The Neurobiology of Driving

Understanding the Brain: The Neurobiology of Everyday Life

Final Project

By KC Ruano

How much does our brain have to work when we go out for a drive?

For those with even few years of experience, driving can seem like a mindless activity; something we do on a daily basis without much effort.

It’s so easy, some people can even hold a conversation and listen to music while they’re at it (some even dare take out their phones to text!).

So really, how much activity could we find in our brain if we could take an fMRI machine with us to have it scanned while we go out for a ride?

Parts of the Nervous System that are Active During Driving• The Eye and Visual Cortex

The eye and its millions of photosensitive nerve cells create the electric impulses that the brain will take to create the visual images that we see when we are at the wheel, such as the road, the traffic lights, and the rest of the cars.

These signals travel through the optic nerve, which is part of the central nervous system, through the optic chiasm, thalamus, and into the visual cortices of the occipital lobes at the back of the brain. This process is what we know as perception.

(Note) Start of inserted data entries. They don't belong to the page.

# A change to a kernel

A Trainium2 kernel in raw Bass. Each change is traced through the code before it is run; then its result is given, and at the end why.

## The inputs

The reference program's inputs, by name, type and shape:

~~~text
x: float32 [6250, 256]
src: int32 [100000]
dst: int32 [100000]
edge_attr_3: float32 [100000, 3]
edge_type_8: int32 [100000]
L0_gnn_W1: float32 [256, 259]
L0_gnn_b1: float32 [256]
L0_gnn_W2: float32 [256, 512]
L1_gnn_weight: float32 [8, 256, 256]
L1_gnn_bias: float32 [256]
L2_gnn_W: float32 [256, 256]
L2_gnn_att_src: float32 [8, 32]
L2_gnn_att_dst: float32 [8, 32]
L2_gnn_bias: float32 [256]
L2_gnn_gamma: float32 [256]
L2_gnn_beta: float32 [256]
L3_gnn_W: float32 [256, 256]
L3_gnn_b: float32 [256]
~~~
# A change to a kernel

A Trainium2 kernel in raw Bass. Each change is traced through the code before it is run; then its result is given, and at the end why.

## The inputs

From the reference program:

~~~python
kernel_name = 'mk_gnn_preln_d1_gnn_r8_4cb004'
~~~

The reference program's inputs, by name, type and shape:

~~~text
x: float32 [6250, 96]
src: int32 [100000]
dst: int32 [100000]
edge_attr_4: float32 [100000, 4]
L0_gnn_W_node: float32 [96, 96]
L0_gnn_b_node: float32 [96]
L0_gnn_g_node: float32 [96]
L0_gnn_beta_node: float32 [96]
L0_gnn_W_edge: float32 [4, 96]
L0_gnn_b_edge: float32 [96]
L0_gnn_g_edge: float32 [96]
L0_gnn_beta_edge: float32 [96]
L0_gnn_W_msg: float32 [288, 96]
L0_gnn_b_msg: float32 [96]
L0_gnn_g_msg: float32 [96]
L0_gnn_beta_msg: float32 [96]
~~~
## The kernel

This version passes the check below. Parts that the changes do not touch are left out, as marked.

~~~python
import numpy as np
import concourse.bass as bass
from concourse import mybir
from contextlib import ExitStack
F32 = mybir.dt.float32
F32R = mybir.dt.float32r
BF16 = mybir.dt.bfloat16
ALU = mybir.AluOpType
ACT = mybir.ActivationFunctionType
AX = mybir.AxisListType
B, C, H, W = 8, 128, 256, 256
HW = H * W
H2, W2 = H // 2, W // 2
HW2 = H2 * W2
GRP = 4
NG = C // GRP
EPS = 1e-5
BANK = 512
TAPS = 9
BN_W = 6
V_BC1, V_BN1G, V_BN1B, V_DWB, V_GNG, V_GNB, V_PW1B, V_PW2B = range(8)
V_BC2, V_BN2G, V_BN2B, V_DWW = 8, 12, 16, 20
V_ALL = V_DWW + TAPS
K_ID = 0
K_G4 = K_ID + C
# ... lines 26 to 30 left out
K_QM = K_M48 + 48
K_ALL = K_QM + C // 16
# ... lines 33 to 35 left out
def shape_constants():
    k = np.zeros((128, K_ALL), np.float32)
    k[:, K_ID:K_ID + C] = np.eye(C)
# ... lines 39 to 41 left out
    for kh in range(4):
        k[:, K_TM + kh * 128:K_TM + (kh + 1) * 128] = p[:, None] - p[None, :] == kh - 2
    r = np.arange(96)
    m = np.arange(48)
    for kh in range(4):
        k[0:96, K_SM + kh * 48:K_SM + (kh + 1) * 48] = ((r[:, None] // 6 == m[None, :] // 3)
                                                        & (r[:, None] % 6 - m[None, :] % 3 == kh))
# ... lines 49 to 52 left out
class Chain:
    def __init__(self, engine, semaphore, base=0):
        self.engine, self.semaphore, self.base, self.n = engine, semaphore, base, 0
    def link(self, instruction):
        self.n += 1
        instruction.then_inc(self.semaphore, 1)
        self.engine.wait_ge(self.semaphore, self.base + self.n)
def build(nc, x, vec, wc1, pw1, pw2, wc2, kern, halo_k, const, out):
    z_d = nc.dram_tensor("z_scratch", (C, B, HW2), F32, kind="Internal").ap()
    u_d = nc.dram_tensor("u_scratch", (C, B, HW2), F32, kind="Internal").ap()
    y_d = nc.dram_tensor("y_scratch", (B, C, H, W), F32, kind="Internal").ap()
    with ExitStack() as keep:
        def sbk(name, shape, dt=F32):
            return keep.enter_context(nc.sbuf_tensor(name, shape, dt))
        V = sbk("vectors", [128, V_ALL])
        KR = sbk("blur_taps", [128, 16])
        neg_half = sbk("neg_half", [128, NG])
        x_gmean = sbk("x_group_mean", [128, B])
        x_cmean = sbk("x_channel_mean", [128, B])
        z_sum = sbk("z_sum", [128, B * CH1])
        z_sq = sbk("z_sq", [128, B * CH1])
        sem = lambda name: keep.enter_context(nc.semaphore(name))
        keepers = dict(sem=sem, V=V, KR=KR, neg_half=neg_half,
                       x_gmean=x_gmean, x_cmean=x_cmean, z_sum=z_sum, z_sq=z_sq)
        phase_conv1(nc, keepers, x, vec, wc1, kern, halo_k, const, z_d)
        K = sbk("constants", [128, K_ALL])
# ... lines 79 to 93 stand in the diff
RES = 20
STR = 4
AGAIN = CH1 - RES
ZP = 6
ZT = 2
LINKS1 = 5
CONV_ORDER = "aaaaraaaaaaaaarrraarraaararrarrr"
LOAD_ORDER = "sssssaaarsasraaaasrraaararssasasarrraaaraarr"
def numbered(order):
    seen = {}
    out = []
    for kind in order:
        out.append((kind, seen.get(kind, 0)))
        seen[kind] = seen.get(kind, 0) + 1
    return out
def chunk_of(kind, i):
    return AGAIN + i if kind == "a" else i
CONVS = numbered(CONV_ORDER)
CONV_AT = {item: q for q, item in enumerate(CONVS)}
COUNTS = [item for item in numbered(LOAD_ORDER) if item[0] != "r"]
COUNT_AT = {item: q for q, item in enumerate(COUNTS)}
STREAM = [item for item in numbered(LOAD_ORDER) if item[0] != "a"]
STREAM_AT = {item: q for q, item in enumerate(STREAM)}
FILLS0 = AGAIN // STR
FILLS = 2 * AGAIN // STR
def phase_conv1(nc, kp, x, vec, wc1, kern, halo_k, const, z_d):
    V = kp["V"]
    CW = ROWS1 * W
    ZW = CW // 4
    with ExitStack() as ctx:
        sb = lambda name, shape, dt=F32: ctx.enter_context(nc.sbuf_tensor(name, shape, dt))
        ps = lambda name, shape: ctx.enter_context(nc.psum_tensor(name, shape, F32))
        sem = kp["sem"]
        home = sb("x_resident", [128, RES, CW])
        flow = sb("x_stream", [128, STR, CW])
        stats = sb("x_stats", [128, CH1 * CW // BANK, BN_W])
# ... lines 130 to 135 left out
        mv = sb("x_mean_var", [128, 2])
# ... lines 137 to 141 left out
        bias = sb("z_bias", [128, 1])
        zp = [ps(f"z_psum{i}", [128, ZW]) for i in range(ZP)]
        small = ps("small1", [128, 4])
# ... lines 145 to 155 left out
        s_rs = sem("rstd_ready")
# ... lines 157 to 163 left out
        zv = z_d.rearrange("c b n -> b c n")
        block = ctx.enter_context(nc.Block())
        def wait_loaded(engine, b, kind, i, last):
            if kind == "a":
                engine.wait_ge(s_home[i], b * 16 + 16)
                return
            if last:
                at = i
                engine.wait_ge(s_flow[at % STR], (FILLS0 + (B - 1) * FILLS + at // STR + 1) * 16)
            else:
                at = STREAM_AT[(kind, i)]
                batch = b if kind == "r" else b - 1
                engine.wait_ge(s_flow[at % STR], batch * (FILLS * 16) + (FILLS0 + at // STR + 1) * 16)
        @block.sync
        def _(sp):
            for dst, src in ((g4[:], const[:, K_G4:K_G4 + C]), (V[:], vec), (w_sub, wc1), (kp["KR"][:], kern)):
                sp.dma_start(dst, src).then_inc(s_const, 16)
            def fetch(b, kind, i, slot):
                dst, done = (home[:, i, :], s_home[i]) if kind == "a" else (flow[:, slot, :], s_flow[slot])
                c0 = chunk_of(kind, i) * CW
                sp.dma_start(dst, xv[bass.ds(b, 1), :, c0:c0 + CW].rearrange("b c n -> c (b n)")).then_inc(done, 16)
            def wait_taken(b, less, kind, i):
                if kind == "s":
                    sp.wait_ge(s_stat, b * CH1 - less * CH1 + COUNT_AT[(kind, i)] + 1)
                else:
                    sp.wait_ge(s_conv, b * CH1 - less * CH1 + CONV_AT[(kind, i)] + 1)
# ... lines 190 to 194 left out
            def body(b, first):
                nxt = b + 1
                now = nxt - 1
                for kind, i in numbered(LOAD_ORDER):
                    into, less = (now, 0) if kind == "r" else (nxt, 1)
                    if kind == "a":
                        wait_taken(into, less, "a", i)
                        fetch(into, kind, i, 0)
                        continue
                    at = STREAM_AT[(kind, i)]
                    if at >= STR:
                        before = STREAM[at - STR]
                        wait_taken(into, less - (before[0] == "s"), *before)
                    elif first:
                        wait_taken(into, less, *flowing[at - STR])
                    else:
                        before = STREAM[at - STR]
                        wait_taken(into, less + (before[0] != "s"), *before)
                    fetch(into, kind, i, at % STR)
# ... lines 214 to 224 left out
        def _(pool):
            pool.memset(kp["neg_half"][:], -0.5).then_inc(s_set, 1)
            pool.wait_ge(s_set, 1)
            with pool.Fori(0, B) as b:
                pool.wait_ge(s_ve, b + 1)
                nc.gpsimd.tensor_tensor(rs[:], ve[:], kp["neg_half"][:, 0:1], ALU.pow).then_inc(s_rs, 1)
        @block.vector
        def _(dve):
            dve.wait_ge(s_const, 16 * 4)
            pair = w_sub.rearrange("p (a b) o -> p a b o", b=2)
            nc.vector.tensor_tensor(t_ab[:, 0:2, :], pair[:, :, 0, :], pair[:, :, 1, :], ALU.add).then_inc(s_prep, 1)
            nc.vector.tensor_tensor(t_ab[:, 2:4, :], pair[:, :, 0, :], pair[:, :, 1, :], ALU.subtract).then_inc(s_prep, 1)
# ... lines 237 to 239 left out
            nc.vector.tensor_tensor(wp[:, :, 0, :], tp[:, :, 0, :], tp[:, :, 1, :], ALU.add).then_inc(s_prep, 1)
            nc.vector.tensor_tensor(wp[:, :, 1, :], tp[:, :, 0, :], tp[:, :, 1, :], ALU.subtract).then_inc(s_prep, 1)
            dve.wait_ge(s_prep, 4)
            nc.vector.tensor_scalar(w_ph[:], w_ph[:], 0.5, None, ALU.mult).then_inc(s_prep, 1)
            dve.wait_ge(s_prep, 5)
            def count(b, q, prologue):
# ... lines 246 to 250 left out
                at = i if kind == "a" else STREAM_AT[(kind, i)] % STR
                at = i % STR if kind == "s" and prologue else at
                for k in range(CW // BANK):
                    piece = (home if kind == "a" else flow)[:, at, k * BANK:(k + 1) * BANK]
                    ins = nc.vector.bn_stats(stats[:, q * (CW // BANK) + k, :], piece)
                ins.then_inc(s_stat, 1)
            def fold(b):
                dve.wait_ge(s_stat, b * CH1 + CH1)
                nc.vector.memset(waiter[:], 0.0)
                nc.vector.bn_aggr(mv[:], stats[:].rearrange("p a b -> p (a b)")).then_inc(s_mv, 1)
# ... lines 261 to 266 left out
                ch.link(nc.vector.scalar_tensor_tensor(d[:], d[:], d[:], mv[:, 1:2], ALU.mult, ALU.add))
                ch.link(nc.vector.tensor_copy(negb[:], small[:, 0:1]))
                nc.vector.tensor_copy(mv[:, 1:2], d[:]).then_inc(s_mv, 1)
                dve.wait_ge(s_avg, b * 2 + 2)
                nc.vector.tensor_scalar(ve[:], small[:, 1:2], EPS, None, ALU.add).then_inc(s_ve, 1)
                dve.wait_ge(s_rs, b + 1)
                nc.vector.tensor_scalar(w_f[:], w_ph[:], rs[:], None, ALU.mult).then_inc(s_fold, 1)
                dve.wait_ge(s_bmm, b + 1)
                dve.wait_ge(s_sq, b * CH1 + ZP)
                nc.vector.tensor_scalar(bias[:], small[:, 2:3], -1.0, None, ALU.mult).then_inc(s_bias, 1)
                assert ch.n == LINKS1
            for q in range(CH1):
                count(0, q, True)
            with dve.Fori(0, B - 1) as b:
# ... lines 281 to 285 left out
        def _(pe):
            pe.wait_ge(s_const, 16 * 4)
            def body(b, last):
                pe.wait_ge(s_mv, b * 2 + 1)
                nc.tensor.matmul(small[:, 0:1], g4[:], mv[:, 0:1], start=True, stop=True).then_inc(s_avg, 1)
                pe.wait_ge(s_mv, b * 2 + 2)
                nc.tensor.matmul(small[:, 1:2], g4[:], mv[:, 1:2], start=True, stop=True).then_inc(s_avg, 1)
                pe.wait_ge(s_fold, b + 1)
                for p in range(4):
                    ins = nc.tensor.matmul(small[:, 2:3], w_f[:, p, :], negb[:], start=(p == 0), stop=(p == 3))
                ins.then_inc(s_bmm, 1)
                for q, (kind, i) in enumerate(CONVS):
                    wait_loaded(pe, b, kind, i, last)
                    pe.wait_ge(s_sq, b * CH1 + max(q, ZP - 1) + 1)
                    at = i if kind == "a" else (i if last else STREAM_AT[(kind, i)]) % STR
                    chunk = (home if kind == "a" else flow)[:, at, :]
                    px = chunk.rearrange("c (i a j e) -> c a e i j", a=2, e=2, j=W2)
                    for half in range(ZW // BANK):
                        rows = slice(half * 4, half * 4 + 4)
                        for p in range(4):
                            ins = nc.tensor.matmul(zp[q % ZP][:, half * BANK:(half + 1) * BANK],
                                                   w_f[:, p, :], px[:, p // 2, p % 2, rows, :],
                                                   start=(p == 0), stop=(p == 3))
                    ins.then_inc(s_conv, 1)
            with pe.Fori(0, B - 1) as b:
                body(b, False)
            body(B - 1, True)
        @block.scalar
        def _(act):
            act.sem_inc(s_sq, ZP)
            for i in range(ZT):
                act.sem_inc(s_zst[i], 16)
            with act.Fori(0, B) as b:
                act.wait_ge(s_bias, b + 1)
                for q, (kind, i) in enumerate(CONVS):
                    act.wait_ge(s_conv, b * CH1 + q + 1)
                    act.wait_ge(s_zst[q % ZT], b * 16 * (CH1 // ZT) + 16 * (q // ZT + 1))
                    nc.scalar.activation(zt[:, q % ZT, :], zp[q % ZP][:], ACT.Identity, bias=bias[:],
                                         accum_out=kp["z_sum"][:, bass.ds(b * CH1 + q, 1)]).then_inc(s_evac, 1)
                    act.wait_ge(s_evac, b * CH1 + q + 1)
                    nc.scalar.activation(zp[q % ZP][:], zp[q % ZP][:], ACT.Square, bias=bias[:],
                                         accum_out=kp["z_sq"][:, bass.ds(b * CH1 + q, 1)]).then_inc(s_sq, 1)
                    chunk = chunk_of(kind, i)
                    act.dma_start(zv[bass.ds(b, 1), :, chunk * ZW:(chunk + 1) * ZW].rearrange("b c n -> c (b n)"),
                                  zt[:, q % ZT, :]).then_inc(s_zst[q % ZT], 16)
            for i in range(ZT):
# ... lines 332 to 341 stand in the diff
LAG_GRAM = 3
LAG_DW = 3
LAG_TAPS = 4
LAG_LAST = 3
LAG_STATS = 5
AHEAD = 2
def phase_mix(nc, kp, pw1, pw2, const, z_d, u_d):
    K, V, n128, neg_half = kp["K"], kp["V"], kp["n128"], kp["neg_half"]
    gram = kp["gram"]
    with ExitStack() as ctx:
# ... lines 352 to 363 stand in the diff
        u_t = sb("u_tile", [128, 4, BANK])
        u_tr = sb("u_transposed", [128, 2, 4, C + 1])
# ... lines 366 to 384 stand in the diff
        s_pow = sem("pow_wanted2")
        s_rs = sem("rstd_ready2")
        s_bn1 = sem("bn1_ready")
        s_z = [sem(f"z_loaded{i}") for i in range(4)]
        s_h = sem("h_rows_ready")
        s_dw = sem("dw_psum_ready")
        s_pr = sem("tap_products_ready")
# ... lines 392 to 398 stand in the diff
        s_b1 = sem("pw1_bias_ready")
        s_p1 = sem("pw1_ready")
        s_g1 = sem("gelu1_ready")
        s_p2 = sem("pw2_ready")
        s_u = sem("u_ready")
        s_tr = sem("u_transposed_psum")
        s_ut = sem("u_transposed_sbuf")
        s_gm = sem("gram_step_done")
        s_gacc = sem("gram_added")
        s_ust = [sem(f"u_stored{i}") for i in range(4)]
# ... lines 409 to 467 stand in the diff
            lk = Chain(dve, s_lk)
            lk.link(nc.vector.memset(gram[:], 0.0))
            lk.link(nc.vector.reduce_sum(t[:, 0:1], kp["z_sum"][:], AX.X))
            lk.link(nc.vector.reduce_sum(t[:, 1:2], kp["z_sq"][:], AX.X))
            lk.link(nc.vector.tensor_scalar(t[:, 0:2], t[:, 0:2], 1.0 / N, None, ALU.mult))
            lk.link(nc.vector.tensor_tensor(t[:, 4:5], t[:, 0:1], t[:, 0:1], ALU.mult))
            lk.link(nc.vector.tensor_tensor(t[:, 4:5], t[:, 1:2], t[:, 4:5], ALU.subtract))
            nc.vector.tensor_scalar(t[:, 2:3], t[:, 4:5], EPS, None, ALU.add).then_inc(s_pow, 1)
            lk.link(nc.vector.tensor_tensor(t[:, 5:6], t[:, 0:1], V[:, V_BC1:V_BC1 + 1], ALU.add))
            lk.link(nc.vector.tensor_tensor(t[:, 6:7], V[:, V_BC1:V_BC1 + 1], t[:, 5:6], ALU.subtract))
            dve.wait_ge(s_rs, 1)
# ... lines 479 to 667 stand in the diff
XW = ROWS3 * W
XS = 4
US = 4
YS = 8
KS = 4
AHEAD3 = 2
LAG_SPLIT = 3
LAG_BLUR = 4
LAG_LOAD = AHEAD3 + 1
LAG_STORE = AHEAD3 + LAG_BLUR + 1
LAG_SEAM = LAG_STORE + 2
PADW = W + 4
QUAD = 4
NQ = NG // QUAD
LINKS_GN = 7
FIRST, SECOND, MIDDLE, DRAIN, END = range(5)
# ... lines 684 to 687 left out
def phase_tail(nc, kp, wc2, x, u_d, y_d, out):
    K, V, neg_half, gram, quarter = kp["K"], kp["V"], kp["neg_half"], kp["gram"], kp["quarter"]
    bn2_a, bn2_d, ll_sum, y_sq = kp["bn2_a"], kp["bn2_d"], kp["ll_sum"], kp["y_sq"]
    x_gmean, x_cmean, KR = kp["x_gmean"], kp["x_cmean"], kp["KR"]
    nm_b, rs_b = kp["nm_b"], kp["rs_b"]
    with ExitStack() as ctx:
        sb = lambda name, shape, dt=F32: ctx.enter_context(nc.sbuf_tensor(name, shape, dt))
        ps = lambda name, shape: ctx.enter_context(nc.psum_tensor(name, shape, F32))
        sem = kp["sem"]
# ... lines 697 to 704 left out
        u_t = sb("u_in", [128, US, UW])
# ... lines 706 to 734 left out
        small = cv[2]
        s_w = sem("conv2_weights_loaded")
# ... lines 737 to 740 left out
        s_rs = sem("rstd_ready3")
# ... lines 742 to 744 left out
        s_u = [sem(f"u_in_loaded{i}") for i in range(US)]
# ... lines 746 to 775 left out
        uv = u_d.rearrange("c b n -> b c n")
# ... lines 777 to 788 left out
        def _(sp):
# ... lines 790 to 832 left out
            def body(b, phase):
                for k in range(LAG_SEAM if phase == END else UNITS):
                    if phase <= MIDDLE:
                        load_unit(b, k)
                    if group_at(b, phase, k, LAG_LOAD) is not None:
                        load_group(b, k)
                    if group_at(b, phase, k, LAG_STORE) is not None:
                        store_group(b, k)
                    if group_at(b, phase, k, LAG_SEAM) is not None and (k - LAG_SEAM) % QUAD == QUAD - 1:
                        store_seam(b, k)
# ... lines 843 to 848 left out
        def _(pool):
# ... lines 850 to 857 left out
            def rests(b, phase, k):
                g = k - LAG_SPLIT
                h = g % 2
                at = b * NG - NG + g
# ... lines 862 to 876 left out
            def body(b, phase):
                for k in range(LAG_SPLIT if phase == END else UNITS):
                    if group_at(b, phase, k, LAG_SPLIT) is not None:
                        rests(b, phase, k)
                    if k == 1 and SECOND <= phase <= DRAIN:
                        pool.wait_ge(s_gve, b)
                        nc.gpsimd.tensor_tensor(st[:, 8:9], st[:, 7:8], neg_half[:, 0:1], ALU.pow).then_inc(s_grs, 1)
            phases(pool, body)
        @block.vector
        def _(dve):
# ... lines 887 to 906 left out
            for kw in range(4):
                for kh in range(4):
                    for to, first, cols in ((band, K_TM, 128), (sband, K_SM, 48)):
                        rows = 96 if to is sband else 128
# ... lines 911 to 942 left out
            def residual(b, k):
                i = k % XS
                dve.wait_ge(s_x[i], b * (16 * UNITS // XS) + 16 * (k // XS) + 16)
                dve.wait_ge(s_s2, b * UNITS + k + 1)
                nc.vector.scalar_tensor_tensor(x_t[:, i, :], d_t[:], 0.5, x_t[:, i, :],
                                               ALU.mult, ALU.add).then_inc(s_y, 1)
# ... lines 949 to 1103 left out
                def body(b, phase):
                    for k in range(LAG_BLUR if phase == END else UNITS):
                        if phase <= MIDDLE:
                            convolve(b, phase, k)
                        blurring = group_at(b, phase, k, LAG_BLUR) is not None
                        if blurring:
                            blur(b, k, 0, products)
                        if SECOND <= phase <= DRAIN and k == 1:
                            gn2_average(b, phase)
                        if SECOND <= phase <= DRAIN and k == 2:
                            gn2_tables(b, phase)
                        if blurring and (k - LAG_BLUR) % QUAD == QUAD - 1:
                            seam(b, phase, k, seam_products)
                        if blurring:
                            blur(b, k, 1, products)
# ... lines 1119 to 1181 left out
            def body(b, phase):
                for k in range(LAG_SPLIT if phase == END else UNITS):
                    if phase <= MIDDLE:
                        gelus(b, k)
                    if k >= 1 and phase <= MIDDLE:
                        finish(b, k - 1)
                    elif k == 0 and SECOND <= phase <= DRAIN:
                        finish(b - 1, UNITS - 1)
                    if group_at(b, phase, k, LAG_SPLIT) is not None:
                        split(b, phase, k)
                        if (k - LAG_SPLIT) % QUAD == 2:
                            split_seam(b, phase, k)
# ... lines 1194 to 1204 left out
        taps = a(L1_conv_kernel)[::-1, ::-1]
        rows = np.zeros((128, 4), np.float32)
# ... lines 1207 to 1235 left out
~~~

It is in the different areas of the occipital lobe in which the most complex part of this process takes place, for it is where the information in the electric signals is decoded in order to build the images as we know them, with a specific orientation, shape, color, and depth. It is also thanks to the occipital lobe that we can know if another car, for example, is moving and in which direction.

Areas of the Visual Cortex

Area Function

V1 Register visual stimuli

V2 Transmit information

V3 Detect orientation and angles

V4 Combine movement and direction

V5 Distinguish color

V6 Claculate depth

• The Peripheral Nervous System and Primary Motor Cortex

Through this vast network made up of 12 pairs of cranial nerves and 31 pairs of spinal nerves, the brain can send to the rest of the body electrical impulses containing information that tells it what to do. For example, hitting the break pedal when the traffic light is red.

Every action that involves movement activates the primary motor cortex, which sends signals to the muscles through the spinal chord and motor neurons in order for them to contract.

But hold on a minute, how does the brain even know what to do once it gets the information? How does it know it has to push the break once it has seen the traffic light go red? Well, actually, there are 2 ways in which the brain can decide how to act when it comes to movement: through conscious planning, or unconscious planning (otherwise known as reflex).

When an act of movement is consciously planned it takes place in the frontal areas of the brain – the premotor, supplementary, and prefrontal cortices – which are in charge of complex or executive functions such as strategic thinking and decision making.

On the other hand, many actions are completed without notice. Many of these type of actions are known as reflexes, such as blinking, breathing, swallowing, etc., which are regulated by the autonomic nervous system.

However, many other of these actions that we are able to perform unconsciously are far more complex than that. In fact, they even start out as conscious actions when we first learn how to do them, but through practice and repetition we are able to get better at them until they come out naturally.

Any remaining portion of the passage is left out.